Não só faz sentido (aliás, sentidos) como é benéfico para quem começa a ficar apaixonado pela cidade: dividir a política entre esquerda e direita. Estamos perante categorias que agregam variegados conceitos; alguns que poderão parecer idênticos aos do território oposto, outros que serão exactamente iguais, mas a enorme maioria funda-se em radicais diferenças relativas ao modo como se pretende regular o acesso aos recursos e a distribuição da riqueza, por um lado, e como se pretende fundamentar a autoridade dos governantes, pelo outro. A direita não só convive bem com enormes desigualdades sociais, ela prefere dar muito a poucos do que pouco a muitos. Porquê? Porque Deus é o exemplo primeiro e absoluto da desigualdade (consta que ninguém tem os seus poderes, nem sequer o pessoal da Marvel) e porque Locke combinou com Ele abrir um franchisado neste planeta para vender o produto “liberdade made in Heaven”. Isto faz com que na direita coexistam concepções monárquicas e democráticas sem que tal cause curto-circuito ideológico. A esquerda persegue as desigualdades sociais, e não descansa enquanto não as terraplanar. Marx é o Moisés desta tribo, tendo deixado os instrumentos para que se consiga chegar à Terra Prometida depois de um passeio pitoresco pelo fundo do Mar Vermelho. Nem os marxistas mais eruditos e ferrenhos sabem explicar o que é isso do comunismo mas tal dificuldade só contribui para o fascínio, até mistério, da promessa. Isto faz com que na esquerda coexistam concepções seculares e religiosas sem que tal cause curto-circuito ideológico. É preciso iluminar estes fundamentos para finalmente se pensar o que seja o centro, a dimensão onde o melhor da direita e da esquerda pode ser posto ao serviço do bem comum, da comunidade.

Porém, contudo, todavia, o que ameaça a cidade não é o confronto entre esquerda e direita.

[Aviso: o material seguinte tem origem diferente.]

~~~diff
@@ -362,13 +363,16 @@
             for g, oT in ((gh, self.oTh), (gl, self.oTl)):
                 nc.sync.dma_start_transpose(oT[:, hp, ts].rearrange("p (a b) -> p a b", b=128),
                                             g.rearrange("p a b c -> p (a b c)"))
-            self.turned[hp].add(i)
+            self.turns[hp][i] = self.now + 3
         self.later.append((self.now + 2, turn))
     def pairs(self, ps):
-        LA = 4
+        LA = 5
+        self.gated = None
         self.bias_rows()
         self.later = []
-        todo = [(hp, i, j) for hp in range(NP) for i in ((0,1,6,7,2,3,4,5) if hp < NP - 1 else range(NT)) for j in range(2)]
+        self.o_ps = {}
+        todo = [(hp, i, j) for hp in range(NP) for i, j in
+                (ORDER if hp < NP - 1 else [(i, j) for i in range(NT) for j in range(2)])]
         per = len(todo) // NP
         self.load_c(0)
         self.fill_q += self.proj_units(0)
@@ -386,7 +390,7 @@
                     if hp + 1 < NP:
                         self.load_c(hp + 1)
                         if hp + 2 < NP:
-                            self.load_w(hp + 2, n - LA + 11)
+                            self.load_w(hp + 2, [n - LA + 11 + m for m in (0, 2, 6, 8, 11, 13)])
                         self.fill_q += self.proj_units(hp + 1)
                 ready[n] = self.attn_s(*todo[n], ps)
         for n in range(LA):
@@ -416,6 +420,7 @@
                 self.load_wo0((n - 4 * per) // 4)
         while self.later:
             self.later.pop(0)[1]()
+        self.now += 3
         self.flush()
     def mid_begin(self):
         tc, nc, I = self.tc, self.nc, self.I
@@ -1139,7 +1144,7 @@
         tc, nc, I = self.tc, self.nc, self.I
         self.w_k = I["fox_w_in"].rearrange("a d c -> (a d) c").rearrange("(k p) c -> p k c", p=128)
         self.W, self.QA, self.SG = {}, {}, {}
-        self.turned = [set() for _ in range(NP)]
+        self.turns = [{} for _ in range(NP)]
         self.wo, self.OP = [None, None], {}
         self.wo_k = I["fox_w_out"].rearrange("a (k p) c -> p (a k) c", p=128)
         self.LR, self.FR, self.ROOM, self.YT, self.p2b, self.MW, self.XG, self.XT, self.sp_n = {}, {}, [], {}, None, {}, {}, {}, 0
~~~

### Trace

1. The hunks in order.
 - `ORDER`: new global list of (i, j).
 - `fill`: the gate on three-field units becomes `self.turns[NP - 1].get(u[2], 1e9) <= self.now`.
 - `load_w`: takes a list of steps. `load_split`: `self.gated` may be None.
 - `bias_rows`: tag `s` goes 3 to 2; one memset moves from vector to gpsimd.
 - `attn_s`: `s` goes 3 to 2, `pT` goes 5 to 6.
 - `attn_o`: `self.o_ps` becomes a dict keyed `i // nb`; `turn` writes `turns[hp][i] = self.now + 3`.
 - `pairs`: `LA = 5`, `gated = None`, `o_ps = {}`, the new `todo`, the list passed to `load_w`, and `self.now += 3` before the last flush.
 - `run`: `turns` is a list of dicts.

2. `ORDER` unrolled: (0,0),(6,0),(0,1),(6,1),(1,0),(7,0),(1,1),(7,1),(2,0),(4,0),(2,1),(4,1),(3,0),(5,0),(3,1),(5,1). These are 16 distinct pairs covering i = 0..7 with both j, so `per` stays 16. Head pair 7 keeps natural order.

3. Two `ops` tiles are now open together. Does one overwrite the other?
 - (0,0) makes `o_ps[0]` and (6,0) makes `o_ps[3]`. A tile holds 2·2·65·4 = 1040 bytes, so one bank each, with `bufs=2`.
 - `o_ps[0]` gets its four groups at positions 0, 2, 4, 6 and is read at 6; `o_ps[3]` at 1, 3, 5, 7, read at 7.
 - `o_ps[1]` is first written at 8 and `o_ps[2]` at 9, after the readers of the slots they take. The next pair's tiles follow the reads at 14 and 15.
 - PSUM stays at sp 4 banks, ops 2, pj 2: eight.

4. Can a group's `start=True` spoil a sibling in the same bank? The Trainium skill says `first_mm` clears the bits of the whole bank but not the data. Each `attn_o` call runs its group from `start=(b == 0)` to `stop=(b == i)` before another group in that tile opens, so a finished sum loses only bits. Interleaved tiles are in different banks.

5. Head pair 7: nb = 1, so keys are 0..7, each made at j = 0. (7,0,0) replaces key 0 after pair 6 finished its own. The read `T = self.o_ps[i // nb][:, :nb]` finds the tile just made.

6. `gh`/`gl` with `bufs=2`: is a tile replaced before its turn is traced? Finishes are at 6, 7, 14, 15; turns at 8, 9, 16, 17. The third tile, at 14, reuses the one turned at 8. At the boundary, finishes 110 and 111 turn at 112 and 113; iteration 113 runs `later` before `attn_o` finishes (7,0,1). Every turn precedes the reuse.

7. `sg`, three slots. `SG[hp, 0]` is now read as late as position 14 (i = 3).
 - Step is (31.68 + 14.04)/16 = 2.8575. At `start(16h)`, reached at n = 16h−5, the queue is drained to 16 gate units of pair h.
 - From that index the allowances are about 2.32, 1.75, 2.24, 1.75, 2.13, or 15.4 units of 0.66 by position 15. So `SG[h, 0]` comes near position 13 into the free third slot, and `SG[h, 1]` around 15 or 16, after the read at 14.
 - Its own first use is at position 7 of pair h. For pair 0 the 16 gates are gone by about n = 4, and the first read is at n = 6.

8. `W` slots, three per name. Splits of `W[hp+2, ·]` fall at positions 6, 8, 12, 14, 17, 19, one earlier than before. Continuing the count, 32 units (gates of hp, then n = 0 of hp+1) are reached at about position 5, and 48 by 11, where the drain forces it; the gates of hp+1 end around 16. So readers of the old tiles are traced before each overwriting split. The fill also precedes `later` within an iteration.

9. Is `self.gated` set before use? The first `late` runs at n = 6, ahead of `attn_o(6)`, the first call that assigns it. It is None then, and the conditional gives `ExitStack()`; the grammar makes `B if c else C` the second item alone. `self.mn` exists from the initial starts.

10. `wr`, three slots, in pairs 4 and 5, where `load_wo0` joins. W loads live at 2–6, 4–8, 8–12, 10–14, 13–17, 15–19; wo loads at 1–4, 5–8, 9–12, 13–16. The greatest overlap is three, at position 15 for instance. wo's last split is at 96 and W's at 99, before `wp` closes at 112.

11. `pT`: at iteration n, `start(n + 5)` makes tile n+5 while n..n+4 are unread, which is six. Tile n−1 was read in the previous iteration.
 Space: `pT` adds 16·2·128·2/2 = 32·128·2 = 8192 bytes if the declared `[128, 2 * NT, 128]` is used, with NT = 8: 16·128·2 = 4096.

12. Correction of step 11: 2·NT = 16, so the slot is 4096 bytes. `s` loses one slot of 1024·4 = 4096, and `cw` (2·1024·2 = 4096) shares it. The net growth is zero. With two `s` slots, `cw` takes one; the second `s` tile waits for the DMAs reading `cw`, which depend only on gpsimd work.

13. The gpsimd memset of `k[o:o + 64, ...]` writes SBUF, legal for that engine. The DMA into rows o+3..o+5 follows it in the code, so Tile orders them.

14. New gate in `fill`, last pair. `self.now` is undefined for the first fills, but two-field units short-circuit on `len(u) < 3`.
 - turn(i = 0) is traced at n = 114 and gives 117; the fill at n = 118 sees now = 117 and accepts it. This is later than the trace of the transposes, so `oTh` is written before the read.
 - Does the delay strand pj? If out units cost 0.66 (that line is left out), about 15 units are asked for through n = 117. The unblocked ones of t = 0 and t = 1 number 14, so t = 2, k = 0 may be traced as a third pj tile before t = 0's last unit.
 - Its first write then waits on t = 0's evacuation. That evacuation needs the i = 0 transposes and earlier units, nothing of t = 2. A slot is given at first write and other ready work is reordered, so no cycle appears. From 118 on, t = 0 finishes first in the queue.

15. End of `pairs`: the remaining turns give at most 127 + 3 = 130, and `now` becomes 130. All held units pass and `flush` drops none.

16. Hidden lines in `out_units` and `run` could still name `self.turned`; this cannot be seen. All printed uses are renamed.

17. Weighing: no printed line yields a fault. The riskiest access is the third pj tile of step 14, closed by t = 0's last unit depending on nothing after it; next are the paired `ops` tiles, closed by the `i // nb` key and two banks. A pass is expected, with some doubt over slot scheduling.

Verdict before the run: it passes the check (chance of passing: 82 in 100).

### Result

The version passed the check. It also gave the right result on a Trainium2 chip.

Sejam quais forem as correntes na luta pelo poder, desde que mantenham a integridade da sua racionalidade estarão a contribuir para a autonomia dos cidadãos e para o desenvolvimento das instituições públicas. Podemos avaliar os seus princípios, comparar os seus projectos, criticar as suas propostas. Crescemos politicamente quando somos expostos às legítimas convicções dos outros. O que ameaça a cidade, pois, é a irracionalidade como retórica, a exploração das fragilidades e deficiências cognitivas, a promoção do binómio estupidez e ódio. Alguns políticos e alguns jornalistas, por estas razões, ameaçam a cidade. A defesa contra este perigo não poderá ser uma outra forma de estupidez e de ódio. Mas também não poderá ser a indiferença e o silêncio. Precisa de ser algo que nasça ao centro desses extremos, algo que junte a coragem à inteligência.

5 thoughts on “Dominguice”

  1. A Sabedoria, que é fruto do trabalho, do estudo,da experiência e do …coração, sente e sabe o que melhora a condição humana.
    Não é o nome das coisas mas as suas consequências praticas que interessam.
    Deixemos o blá-bla-bla para quem ganha à linha .

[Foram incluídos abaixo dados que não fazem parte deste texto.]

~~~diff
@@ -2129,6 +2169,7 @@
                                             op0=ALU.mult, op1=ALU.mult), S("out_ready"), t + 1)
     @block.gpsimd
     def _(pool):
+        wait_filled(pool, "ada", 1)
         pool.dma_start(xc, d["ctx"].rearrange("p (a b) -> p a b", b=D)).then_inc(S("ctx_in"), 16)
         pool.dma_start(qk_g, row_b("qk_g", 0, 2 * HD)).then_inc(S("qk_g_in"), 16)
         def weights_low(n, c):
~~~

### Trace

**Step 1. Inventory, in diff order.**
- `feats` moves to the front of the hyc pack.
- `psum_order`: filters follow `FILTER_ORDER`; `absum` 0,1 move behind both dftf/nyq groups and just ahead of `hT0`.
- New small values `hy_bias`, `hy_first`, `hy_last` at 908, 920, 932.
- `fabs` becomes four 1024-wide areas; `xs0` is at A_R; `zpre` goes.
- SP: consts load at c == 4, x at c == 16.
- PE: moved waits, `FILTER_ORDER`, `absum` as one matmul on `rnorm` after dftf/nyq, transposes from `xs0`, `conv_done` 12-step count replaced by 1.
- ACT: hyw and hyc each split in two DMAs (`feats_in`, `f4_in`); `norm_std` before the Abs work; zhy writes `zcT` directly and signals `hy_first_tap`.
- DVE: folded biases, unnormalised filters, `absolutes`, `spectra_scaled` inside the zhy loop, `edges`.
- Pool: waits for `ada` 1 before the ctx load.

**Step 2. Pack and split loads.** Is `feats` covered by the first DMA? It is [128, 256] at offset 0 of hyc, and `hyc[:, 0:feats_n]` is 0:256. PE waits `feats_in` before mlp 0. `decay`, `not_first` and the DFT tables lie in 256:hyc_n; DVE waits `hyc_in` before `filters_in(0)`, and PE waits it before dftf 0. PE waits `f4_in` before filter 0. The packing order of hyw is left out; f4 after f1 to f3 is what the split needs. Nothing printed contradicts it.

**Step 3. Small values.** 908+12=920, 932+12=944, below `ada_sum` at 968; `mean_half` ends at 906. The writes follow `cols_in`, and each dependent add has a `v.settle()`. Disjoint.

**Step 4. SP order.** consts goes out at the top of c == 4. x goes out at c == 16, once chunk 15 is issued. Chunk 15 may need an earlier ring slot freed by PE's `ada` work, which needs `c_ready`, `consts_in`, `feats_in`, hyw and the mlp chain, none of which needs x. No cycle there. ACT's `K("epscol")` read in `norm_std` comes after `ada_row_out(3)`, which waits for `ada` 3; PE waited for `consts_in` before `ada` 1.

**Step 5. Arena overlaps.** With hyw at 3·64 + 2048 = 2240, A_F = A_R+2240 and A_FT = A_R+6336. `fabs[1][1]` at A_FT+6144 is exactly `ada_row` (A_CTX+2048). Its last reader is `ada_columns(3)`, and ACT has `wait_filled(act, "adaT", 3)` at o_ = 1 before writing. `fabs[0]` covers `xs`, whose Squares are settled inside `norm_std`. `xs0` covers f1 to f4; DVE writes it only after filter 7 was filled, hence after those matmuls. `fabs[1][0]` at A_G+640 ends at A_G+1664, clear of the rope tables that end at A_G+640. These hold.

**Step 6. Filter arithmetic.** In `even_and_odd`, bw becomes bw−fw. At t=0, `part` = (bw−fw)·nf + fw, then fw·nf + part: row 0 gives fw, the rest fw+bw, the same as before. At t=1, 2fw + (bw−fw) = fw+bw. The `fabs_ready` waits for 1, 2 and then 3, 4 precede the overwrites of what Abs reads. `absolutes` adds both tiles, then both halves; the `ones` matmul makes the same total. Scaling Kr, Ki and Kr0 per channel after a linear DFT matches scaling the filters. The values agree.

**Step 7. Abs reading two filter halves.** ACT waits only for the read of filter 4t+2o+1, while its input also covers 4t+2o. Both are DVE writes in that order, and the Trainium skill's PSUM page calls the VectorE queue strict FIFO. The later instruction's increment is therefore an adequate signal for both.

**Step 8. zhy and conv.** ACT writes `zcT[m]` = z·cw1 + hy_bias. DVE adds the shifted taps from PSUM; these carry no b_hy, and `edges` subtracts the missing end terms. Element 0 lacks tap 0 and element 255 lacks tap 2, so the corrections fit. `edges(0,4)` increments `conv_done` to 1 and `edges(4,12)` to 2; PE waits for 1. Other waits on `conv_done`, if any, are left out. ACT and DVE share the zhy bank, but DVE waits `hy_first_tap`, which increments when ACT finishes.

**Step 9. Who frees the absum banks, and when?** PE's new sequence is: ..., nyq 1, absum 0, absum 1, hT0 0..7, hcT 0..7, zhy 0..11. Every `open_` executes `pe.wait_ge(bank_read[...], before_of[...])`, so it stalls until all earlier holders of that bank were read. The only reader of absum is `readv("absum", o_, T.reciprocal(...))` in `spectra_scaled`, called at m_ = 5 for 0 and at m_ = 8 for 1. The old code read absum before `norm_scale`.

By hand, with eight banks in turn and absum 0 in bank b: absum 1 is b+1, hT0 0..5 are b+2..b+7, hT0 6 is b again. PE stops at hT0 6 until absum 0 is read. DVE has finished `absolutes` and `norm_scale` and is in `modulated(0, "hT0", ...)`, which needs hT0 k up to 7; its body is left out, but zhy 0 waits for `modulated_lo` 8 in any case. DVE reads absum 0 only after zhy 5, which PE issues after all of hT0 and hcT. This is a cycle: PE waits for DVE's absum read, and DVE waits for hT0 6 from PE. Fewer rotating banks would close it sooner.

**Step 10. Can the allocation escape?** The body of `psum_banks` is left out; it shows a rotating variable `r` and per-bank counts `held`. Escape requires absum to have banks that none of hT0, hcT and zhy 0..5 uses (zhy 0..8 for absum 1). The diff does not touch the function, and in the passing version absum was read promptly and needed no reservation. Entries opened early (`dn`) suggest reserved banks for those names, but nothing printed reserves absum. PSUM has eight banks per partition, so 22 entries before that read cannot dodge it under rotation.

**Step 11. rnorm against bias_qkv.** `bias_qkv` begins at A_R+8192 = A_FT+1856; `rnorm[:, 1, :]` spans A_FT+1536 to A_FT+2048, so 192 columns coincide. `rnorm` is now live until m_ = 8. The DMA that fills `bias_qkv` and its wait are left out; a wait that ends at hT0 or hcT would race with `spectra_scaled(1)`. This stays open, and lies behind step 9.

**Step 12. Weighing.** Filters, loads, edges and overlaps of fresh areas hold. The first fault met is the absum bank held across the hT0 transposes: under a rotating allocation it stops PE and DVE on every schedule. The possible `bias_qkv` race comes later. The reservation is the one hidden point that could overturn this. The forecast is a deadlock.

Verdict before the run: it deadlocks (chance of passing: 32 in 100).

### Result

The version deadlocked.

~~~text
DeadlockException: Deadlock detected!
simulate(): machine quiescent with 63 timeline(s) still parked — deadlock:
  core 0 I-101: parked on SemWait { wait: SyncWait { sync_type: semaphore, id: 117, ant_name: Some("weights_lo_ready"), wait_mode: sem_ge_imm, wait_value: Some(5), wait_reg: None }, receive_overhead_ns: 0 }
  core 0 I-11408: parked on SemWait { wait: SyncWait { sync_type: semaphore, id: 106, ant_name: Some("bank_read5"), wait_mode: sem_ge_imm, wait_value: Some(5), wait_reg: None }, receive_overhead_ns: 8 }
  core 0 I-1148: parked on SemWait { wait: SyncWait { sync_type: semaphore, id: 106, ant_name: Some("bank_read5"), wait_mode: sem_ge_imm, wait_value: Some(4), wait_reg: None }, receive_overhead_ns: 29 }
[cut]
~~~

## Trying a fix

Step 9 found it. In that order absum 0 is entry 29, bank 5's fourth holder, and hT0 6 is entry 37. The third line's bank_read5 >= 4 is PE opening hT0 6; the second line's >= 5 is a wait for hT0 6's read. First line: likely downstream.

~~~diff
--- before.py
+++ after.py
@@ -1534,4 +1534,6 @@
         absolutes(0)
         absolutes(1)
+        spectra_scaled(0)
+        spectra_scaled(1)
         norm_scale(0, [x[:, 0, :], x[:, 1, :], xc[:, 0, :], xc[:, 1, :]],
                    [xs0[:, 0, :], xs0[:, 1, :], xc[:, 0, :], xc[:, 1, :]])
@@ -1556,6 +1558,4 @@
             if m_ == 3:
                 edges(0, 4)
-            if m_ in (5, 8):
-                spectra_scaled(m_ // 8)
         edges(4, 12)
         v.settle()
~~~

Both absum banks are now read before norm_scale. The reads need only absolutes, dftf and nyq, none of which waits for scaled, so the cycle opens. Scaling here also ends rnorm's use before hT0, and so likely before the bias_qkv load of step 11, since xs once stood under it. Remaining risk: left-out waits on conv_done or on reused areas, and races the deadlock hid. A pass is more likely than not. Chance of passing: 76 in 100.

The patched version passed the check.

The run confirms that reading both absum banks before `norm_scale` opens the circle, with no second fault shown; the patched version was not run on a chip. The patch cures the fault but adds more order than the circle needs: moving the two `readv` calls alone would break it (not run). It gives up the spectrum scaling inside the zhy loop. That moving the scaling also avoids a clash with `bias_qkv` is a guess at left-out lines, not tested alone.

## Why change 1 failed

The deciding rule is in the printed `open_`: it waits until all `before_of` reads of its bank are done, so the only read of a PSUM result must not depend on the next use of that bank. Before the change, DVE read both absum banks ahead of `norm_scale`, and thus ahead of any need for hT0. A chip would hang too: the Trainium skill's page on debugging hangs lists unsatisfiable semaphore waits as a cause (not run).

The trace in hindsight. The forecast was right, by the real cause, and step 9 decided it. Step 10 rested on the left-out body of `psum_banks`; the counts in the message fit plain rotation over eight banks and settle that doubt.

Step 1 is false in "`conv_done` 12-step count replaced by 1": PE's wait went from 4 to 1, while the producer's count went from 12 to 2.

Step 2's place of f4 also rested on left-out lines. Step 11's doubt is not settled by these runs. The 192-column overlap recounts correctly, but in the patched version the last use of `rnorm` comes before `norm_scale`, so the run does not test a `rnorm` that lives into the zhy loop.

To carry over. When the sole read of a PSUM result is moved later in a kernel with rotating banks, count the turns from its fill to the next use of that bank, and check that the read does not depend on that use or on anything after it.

  2. sendo que a raiz do problema já foi identificada há bués , resta por em prática a solução : rendimento máximo permitido e acabam-se as desigualdades estratosféricas. e reverter a financeirização da economia promovida desde 80 pelos narigudos e que é totalmente inútil e perniciosa.
    em termos relativos , as diferenças de vida entre um elemento do zé povinho e um seu governante ou satélite comprador é exactamente a mesma que entre um senhor feudal e um servo da gleba.

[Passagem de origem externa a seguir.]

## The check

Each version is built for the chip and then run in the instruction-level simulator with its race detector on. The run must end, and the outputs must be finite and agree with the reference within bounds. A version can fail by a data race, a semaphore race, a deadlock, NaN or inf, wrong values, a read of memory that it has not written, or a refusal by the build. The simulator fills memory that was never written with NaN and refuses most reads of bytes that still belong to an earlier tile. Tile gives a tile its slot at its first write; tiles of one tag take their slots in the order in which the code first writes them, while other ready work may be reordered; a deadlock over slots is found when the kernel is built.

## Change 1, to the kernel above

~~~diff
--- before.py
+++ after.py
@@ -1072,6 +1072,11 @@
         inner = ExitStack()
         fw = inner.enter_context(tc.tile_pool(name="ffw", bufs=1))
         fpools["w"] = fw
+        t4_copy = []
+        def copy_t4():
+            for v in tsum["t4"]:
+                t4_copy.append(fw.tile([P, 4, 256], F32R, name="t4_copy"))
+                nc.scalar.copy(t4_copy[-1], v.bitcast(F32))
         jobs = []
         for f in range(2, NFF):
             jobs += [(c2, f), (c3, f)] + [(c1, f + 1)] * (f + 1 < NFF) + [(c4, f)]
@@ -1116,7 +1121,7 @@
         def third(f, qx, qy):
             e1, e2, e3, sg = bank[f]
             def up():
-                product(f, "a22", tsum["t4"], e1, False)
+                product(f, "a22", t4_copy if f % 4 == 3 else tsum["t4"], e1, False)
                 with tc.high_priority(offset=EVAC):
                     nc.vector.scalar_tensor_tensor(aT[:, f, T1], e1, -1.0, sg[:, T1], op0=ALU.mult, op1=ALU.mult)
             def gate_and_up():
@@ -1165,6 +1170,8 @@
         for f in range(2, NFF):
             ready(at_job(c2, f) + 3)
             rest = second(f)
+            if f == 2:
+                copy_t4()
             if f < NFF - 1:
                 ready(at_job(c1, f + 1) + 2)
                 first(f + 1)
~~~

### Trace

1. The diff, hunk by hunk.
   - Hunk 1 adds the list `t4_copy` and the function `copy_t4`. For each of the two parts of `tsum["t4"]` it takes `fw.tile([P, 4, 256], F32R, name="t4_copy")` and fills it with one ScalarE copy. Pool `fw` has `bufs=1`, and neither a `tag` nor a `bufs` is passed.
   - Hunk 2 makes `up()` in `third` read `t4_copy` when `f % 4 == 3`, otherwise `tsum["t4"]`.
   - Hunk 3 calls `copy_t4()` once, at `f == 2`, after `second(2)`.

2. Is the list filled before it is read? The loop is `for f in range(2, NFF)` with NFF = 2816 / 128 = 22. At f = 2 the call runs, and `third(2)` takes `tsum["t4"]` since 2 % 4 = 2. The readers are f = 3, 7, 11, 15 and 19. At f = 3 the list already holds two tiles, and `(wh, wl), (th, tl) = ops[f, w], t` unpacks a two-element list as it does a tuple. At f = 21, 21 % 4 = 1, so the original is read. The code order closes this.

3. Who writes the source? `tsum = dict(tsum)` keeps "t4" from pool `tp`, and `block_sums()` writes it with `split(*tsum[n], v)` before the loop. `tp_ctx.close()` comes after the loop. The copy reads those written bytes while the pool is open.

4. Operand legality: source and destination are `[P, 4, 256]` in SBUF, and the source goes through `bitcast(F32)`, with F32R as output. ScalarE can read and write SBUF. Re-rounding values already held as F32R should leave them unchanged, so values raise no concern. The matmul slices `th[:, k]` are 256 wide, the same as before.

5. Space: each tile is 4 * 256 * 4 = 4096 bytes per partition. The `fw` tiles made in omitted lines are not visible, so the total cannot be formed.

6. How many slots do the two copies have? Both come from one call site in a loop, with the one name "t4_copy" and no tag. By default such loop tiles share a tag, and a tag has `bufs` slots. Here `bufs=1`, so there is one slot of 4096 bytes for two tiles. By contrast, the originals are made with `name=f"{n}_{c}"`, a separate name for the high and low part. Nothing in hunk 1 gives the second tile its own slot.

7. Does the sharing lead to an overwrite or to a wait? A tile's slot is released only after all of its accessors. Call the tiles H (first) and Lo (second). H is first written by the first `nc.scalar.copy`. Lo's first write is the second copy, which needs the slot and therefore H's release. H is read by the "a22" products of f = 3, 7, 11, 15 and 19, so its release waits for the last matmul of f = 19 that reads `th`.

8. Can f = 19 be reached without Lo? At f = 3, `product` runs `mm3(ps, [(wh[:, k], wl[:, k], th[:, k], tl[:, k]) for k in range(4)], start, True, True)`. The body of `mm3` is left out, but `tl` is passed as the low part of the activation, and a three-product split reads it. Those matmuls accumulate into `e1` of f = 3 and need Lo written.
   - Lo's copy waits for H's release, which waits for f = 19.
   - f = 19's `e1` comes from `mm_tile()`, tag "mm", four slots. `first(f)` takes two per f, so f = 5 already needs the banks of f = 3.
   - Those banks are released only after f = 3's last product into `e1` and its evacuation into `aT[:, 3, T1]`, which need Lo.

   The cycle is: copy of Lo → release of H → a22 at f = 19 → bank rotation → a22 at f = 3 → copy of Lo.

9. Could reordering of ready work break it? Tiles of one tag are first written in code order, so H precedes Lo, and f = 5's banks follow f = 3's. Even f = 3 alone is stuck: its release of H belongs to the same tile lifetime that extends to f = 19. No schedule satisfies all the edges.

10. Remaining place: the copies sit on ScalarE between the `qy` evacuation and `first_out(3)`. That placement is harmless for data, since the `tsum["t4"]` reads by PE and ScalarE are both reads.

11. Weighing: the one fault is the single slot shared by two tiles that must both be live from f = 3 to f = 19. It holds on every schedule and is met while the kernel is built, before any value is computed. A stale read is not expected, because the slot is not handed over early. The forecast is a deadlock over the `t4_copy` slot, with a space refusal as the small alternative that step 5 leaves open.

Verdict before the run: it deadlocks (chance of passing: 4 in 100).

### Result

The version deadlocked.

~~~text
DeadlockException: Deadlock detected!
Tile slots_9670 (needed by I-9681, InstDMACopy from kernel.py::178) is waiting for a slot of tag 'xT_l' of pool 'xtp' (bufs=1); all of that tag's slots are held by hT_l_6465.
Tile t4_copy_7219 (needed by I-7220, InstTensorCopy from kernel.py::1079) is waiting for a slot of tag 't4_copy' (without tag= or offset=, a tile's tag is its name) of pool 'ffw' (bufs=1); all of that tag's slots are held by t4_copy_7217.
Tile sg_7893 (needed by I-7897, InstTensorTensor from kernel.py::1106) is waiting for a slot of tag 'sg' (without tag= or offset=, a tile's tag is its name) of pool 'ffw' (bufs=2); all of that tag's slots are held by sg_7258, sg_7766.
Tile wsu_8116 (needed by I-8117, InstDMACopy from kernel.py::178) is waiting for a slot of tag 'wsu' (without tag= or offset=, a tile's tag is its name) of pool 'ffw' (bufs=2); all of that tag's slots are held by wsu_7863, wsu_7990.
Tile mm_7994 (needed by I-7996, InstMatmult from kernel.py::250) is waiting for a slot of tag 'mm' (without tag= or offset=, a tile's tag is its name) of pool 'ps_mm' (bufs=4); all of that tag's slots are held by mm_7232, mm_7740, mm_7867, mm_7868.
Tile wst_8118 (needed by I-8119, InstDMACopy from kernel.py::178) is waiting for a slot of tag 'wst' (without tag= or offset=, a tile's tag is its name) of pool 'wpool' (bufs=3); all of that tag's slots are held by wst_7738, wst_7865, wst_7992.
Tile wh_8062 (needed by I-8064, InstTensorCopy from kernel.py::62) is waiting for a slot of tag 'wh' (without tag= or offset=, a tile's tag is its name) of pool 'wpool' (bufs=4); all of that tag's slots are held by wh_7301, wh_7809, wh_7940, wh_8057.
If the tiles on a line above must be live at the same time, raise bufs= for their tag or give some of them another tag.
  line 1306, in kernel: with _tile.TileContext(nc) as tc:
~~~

  3. e , acresce que até temos meios , no dito mundo democrático , de por o rendimento máximo permitido a vigorar… é só perguntar em referendo à população se concorda. podemos começar na Suíça. ah pois é , não há desculpa para que o contrário do rmg global que querem dar de esmola caladora não seja possível , só falta de vontade de quem perde mecenas e corruptores activos com isso.